**Assignment**
Find the lines of the listing that contain the string "Verdict", and return them.

**Provided data**
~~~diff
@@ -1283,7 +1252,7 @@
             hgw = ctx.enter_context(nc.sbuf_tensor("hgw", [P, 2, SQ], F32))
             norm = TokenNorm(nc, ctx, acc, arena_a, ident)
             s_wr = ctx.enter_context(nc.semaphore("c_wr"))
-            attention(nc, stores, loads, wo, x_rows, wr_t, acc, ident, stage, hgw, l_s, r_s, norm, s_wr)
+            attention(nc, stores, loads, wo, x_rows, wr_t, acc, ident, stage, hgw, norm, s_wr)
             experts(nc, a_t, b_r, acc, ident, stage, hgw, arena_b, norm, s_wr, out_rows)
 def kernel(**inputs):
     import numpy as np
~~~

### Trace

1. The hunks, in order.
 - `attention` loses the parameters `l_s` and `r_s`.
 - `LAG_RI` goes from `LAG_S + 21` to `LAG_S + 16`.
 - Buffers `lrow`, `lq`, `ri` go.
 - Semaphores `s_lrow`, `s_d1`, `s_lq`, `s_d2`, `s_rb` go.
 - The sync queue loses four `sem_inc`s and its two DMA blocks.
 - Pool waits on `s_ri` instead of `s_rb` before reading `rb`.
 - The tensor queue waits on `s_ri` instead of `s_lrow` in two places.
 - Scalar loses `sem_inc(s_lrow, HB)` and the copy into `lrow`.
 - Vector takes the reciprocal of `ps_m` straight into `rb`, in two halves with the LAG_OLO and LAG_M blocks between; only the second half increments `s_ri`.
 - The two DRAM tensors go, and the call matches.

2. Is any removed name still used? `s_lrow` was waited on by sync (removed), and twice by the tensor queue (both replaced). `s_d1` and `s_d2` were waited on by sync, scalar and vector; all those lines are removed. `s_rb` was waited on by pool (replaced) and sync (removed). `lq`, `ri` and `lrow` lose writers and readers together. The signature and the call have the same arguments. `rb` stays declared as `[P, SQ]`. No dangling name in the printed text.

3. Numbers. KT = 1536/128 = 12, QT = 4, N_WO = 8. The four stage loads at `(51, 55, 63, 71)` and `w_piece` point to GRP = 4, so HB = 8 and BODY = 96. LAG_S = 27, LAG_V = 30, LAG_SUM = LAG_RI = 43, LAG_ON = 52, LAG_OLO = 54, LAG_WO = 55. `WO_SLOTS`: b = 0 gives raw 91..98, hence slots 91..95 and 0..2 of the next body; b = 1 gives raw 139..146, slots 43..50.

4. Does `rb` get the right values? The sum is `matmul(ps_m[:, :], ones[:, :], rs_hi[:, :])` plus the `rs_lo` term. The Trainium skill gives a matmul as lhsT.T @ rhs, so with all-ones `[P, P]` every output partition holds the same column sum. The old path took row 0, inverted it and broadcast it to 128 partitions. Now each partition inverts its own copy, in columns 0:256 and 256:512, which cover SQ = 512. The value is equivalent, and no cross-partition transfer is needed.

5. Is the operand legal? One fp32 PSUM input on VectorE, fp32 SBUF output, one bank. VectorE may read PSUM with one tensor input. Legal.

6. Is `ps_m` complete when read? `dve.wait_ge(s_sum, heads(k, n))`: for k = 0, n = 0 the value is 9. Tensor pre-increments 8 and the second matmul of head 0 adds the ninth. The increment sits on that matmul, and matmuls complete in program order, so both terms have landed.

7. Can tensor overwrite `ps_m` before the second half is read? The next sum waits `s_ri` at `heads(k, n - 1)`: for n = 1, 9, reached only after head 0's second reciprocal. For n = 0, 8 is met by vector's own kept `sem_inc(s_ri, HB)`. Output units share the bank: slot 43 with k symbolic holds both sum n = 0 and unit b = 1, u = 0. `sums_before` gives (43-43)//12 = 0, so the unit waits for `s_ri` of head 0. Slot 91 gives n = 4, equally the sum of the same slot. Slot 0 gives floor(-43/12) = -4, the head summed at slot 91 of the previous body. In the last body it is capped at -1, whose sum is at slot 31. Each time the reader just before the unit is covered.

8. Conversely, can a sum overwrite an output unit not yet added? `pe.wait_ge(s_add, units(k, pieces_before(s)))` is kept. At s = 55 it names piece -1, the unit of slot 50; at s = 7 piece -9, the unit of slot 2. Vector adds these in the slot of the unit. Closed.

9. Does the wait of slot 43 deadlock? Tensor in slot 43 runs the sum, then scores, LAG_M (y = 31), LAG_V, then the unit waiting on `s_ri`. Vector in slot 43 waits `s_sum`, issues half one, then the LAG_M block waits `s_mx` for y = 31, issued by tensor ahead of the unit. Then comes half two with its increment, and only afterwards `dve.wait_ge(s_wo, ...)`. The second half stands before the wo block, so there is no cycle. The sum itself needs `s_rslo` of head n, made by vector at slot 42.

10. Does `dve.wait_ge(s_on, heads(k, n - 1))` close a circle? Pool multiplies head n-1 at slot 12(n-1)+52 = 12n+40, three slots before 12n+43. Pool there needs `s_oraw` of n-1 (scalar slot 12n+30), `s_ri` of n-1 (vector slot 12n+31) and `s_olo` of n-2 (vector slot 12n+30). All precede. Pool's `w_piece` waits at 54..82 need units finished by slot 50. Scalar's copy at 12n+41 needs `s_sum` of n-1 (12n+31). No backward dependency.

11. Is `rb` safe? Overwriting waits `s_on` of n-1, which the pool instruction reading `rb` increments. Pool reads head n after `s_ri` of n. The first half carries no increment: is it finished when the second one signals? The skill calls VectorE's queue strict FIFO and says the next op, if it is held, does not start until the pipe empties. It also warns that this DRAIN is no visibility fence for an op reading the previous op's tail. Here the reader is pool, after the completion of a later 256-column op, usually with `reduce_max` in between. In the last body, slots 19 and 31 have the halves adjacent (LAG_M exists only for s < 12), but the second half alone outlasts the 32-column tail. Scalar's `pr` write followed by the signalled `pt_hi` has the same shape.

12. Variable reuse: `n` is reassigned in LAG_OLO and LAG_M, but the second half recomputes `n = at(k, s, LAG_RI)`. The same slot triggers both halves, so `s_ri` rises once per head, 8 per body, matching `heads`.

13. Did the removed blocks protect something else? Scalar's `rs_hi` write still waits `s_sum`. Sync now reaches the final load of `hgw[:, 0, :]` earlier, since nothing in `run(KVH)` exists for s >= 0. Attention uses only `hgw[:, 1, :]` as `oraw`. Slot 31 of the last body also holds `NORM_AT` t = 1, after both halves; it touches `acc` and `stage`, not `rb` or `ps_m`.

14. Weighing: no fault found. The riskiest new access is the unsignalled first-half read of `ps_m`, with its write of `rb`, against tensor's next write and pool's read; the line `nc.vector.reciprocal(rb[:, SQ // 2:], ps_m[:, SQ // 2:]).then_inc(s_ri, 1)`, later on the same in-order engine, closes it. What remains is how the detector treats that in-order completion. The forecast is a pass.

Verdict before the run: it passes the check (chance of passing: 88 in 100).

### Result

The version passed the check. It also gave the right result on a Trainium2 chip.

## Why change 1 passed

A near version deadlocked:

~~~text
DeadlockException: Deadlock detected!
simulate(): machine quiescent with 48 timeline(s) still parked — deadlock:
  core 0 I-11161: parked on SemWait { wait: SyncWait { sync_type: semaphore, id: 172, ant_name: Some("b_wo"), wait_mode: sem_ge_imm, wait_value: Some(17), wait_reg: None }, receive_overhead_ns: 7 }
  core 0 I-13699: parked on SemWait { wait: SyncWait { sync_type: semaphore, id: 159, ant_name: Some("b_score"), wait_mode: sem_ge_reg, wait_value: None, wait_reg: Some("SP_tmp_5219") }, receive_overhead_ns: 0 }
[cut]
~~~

--

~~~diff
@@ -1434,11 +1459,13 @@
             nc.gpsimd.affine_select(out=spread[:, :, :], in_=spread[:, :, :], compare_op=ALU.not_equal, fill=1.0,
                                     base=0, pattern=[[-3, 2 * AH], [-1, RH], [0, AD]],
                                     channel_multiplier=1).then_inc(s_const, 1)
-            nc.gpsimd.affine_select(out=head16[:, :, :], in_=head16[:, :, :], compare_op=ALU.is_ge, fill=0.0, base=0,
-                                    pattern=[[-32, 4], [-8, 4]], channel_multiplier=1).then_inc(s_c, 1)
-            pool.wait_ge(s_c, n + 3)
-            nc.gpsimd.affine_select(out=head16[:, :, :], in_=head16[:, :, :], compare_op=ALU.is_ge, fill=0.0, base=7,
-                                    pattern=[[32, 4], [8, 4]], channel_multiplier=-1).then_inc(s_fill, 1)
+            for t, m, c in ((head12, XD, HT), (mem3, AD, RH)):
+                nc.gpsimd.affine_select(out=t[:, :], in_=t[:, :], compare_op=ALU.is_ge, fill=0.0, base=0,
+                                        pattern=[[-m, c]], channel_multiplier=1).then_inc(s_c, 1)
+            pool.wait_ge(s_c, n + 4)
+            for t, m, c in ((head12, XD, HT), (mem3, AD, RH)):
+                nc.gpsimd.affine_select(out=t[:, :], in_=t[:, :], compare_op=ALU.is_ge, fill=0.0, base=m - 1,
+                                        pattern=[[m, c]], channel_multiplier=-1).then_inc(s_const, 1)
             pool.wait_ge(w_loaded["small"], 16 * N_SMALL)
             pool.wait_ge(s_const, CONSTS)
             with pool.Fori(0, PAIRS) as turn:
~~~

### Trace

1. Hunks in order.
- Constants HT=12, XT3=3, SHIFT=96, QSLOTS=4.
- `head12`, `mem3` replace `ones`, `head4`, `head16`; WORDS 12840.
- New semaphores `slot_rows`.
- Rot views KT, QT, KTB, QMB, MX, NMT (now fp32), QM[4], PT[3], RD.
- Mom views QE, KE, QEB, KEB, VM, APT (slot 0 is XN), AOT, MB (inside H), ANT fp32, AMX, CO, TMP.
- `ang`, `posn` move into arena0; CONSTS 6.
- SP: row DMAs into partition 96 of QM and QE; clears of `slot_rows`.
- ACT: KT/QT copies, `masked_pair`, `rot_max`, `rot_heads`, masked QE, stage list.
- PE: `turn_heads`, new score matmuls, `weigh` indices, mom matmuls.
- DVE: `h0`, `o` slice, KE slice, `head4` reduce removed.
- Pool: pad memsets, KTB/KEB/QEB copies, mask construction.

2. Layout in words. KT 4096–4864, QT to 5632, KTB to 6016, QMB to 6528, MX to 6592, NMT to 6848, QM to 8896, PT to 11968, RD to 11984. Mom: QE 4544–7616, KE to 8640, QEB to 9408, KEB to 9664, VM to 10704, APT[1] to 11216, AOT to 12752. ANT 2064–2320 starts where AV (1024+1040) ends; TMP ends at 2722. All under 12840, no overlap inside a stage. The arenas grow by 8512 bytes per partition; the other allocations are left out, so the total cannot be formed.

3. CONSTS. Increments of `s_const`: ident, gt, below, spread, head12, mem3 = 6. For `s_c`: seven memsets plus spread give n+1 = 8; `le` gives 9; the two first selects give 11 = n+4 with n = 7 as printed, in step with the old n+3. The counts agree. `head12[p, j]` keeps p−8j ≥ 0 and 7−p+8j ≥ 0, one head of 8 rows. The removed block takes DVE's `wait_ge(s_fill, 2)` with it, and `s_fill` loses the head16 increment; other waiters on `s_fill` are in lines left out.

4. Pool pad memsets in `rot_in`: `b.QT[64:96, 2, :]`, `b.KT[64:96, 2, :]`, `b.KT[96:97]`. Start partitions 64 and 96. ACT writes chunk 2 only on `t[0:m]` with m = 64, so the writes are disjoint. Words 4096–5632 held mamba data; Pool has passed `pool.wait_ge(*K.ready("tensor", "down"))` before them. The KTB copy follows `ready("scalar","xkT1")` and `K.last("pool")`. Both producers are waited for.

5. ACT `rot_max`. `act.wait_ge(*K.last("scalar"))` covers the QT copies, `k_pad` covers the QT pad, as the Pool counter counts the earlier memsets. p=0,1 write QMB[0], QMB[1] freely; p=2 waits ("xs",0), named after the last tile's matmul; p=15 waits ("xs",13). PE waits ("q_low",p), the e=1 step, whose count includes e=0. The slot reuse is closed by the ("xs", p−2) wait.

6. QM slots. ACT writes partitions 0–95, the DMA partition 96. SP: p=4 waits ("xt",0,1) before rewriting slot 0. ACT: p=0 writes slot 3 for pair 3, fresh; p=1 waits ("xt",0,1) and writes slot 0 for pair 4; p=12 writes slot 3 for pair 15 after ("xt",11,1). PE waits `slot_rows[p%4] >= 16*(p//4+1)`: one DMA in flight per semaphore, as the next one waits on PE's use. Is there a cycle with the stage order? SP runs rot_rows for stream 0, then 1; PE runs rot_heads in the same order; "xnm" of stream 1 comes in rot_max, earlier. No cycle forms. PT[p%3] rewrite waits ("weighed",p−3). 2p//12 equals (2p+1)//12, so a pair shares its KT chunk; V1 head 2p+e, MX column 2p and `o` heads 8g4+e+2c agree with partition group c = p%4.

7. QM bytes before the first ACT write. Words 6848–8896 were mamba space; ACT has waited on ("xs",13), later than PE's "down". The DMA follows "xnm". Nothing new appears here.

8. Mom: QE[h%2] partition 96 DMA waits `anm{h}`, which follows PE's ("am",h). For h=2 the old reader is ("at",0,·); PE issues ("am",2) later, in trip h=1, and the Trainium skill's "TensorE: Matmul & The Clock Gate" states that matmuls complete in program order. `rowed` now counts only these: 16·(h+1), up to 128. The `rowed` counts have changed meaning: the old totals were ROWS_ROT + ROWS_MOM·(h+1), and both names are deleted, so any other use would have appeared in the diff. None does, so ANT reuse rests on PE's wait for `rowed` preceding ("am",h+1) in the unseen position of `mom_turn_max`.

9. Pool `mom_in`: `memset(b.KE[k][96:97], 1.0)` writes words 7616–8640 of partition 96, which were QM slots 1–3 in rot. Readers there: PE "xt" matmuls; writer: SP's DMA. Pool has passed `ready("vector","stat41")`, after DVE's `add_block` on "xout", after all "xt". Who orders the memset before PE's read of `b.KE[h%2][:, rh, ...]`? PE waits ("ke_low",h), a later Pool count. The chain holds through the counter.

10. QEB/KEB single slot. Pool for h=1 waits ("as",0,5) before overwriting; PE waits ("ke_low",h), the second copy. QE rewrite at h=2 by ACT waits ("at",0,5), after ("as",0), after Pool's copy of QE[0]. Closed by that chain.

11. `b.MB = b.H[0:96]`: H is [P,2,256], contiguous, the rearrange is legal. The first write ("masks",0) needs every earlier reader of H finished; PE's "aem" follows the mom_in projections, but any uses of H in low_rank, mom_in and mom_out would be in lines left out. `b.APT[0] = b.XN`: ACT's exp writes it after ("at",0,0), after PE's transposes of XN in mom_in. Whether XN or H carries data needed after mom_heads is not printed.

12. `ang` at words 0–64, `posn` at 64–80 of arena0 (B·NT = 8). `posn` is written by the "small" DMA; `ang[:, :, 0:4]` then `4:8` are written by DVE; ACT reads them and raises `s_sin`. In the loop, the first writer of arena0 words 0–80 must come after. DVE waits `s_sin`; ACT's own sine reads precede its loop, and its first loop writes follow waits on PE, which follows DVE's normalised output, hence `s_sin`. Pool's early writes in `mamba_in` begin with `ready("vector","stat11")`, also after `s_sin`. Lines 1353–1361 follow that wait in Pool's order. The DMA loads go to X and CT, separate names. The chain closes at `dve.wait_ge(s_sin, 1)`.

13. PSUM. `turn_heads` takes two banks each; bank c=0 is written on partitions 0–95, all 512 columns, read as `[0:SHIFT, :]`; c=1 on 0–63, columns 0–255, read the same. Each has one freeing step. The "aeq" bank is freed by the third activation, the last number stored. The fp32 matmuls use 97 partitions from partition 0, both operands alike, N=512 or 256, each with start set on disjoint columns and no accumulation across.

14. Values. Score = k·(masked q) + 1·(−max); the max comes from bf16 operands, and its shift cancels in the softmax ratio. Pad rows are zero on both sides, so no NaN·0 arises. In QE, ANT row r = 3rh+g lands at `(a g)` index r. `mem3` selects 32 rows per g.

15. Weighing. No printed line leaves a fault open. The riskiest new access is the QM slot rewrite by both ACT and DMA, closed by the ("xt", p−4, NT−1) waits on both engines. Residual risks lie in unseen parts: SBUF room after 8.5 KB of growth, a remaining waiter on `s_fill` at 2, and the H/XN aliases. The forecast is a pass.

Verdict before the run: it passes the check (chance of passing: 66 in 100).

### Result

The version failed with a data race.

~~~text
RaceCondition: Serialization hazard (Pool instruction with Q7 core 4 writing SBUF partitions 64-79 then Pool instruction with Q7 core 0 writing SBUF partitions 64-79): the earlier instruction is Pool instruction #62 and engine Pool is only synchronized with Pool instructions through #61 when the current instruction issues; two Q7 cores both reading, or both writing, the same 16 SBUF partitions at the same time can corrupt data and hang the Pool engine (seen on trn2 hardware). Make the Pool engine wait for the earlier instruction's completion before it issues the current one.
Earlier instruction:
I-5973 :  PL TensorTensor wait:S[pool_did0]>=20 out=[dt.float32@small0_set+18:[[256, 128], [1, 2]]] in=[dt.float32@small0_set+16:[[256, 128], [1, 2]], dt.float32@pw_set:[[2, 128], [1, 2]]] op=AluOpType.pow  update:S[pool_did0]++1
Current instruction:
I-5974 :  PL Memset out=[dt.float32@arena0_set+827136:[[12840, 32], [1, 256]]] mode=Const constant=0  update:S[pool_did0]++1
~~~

**Answer box**
Verdict before the run: it passes the check (chance of passing: 88 in 100).
Verdict before the run: it passes the check (chance of passing: 66 in 100).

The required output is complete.